April 29th, 2008 at 9:38 pm
I made a couple of minor changes to my Workling patch. First, if there is an exception, I reset the memcache connection rather than creating a new Workling::Starling::Client. This fits more into how memcache clients should work. Second, I added a call to Thread.pass in Poller#dispatch! after each message is processed. This insures that after each message is processed another thread gets a chance. Probably not necessary, but it made me feel better.
On another note, my system has processed several million messages so far using this scheme without any issues. Unfortunately, I can’t give you an exact number because I booted my server for other reasons (I usually boot after system updates - old Windows habit).
June 10th, 2008 at 10:28 pm
Updated the patch again to be a ZIP instead of an svn patch. Some people were having problems with that.

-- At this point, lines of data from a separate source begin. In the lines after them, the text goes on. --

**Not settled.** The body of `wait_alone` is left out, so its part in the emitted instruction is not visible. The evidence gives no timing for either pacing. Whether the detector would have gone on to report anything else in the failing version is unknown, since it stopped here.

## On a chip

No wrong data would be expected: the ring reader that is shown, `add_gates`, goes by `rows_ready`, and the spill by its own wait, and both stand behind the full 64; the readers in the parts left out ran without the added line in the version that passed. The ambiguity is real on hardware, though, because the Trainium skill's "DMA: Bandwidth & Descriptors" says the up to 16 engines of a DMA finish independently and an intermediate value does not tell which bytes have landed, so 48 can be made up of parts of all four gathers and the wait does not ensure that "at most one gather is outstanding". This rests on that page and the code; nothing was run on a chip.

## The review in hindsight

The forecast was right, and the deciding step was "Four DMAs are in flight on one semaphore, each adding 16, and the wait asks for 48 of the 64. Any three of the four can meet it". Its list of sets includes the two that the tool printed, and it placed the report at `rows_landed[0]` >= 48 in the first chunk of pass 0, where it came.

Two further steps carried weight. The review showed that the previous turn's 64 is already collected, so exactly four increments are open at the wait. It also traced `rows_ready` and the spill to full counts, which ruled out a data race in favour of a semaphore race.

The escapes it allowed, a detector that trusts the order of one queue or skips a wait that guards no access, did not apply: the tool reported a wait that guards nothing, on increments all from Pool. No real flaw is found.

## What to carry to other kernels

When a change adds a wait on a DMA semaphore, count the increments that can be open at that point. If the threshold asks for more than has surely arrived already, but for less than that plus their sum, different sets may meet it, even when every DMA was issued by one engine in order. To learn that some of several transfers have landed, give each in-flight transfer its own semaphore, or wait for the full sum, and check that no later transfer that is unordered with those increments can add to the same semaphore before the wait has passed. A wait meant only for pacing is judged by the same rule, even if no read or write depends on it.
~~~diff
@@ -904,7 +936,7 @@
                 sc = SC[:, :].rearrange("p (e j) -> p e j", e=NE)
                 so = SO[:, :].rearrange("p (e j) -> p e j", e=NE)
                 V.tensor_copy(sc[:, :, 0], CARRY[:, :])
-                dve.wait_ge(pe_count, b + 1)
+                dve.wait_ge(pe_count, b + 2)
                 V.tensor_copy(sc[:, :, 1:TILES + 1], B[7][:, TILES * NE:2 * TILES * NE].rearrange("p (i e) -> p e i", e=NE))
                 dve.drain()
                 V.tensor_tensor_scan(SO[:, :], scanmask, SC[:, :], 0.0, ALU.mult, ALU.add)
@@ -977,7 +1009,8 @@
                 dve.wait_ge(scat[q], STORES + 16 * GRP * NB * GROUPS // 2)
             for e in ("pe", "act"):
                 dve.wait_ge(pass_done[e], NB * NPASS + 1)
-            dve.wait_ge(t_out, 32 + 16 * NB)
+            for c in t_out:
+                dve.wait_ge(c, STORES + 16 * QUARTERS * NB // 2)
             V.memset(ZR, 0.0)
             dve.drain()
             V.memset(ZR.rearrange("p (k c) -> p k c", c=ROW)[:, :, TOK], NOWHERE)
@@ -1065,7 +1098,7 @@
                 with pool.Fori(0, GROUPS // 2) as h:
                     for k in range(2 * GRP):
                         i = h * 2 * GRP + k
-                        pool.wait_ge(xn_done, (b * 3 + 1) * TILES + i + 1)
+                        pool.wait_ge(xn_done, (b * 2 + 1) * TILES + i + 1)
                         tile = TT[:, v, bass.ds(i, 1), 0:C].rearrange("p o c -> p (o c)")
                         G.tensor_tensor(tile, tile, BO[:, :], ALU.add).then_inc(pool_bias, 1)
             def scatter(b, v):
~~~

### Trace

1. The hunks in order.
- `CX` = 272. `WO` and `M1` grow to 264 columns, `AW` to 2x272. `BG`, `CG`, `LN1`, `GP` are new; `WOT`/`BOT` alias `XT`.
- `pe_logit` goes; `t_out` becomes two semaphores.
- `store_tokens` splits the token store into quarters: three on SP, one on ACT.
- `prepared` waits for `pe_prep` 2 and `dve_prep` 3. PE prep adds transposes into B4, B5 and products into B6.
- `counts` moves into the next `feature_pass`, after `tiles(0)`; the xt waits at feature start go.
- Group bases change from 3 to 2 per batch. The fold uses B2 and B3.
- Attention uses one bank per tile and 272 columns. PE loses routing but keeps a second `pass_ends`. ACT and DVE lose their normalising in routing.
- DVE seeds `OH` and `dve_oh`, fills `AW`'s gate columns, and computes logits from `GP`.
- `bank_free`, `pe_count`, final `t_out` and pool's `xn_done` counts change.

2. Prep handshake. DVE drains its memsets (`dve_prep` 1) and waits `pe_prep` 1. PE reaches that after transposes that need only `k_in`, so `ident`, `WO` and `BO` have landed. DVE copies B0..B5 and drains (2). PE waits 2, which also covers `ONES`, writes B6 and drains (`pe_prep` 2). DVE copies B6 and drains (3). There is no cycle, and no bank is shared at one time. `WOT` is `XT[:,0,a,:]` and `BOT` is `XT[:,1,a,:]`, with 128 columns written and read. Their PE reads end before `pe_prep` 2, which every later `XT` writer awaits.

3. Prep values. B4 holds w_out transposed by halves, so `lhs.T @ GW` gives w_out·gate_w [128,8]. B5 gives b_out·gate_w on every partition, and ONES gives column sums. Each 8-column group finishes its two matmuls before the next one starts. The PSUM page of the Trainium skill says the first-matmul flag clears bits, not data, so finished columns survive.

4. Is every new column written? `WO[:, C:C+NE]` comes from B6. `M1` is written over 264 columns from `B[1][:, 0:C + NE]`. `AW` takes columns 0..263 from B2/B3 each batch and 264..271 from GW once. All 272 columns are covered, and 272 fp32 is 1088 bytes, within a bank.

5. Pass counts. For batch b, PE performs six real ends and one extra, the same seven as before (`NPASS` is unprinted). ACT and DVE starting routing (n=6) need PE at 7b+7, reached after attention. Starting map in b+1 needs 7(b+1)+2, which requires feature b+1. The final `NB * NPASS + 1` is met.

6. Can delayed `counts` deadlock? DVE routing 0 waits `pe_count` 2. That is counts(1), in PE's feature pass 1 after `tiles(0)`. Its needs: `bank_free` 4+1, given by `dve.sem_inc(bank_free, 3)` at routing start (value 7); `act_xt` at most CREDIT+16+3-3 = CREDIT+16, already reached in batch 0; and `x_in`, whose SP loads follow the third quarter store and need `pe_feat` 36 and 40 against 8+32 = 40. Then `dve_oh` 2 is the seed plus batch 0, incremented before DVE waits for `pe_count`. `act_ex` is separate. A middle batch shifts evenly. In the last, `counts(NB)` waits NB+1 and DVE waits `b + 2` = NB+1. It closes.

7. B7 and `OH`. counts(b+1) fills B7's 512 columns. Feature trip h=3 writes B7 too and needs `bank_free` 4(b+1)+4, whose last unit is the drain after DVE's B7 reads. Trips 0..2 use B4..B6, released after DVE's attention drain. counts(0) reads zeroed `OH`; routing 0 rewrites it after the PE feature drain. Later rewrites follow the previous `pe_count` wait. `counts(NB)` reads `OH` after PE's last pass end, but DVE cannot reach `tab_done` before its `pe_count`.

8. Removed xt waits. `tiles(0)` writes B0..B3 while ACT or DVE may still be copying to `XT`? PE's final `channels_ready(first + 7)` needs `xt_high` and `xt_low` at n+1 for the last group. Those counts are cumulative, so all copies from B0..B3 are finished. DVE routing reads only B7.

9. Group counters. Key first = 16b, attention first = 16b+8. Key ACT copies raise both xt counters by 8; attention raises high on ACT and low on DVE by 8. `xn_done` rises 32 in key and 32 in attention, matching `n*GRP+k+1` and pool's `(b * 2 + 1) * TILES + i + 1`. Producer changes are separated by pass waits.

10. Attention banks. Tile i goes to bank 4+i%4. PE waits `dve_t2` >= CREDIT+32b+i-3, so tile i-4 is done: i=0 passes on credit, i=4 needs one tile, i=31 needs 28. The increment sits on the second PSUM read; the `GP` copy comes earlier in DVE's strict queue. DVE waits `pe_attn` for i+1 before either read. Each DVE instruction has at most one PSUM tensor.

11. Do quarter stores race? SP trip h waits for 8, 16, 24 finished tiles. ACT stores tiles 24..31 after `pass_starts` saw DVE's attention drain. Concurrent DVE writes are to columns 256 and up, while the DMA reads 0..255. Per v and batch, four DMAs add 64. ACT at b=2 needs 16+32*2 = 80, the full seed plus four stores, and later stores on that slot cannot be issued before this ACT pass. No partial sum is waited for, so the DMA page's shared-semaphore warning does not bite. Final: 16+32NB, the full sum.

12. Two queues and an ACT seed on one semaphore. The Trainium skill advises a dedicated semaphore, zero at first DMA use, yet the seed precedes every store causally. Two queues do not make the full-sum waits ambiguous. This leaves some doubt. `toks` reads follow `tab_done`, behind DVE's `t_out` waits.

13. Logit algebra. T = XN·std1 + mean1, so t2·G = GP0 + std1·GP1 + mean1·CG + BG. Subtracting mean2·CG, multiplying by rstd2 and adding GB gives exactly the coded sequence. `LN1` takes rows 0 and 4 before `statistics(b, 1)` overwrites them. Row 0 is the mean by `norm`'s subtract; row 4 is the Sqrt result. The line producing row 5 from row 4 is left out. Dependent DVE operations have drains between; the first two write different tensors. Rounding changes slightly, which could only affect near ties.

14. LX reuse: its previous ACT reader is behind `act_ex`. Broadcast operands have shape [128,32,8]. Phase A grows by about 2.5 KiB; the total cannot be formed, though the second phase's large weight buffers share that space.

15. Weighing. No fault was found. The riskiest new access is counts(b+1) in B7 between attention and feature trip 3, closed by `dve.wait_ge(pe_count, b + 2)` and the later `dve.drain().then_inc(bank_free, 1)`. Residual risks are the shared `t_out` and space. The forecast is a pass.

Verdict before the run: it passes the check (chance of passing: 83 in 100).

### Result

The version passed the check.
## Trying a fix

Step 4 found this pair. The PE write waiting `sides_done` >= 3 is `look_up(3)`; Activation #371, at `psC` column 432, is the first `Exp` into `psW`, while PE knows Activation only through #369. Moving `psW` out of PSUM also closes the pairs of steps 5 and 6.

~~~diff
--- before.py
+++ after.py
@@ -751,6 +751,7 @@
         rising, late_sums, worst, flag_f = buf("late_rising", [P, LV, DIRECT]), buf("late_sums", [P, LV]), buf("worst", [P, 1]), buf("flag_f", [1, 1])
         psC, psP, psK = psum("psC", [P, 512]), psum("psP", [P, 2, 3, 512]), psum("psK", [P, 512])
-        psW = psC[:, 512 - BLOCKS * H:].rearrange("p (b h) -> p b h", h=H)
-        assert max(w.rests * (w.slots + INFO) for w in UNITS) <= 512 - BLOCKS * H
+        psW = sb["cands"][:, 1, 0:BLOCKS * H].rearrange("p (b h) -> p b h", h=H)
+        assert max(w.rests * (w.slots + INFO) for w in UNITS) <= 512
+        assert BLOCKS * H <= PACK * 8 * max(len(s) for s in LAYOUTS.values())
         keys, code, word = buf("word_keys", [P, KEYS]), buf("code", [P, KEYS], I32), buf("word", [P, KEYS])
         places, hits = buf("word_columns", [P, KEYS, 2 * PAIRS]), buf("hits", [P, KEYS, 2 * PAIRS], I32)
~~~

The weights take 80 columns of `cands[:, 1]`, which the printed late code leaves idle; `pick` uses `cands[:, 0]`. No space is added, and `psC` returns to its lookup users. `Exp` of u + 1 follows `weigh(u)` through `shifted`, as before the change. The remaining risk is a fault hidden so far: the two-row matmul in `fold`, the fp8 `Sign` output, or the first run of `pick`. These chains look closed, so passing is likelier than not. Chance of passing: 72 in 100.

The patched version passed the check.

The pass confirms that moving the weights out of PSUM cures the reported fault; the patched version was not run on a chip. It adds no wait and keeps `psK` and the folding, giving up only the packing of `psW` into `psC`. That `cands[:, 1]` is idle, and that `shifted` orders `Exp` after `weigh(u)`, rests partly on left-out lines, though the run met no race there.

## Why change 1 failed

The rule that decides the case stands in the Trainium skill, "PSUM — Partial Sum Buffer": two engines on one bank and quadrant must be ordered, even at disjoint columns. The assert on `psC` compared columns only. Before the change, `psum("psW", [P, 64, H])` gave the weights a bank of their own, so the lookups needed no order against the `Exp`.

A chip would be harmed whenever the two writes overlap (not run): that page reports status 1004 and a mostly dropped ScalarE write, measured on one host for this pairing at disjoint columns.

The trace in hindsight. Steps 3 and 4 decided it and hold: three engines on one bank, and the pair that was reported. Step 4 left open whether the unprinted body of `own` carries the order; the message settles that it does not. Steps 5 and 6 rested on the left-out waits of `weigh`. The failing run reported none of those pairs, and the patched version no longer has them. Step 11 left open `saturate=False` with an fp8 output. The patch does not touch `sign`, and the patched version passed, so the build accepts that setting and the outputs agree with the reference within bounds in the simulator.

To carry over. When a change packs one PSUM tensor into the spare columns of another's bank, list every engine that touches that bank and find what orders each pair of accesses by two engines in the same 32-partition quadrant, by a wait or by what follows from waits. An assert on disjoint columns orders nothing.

June 18th, 2008 at 1:17 am
Any idea why my worker functions would be called in a loop?
I have exactly one call:
BgWorker.asynch_set_enable(:ref => 1)
in my bg_worker.rb file I have
class BgWorker <1, :uid=>”bg_workers:set_enable:61bb317b03aaf804bdbc21ce635a779e”})
called in a loop. I don’t understand why. This worked before, and now runs in a loop.
Thanks
June 18th, 2008 at 2:16 am
aaaahhhh… Starling was running on the wrong port !!!
June 18th, 2008 at 9:06 am
I’m curious how the wrong port caused a loop.
June 18th, 2008 at 11:48 am
As an FYI, the original Working author has integrated my changes as well as several other improvements. I will be switching back to his very soon. Because everything is on git now, it’s easier to suggest new additions so everyone can get the benefit.
The author’s site: http://playtype.net/past/2008/2/6/starling_and_asynchrous_tasks_in_ruby_on_rails/
The github for the sources: git://github.com/purzelrakete/workling.git
June 27th, 2008 at 11:38 pm
Workling seems to poll memcache for starling messages every two seconds. This means a delay before a worker starts on a job.
Is this sleep between polls necessary?
Is there anything else I can do to minimize the delay in jobs starting?
Thanks Andy
June 28th, 2008 at 12:01 am
default poll is 1 second. Pretty fast.
Adding sleep_time to config/starling.yml can make it faster.
Making it faster drives the cpu load up.
development:
listens_on: localhost:22122
sleep_time: 0.001
June 28th, 2008 at 7:45 am
Balancing sleep_time with CPU is pretty much your only option. Since Starling is a really simple queuing system, it only supports polling. We could probably come up with a signaling scheme to prevent the polling and make jobs start immediately, but that is not the case that starling/workling were meant to solve.
July 23rd, 2008 at 7:52 pm
I’m wondering if threading is the best direction to go for this. I’ve been looking around, and it seems like rails/activerecord threading generally meant a world of hurt (is this view outdated?).
July 23rd, 2008 at 8:35 pm
I’ve had it running for months without a single thread-related issue. The trick is to make sure you have:
ActiveRecord::Base.allow_concurrency = true
when you startup your thread. To be complete, you should also have:
ActiveRecord::Base.verify_active_connections!
at the end of your thread.
Don’t ever try to have threads in your web application, but I haven’t seen problems with daemons.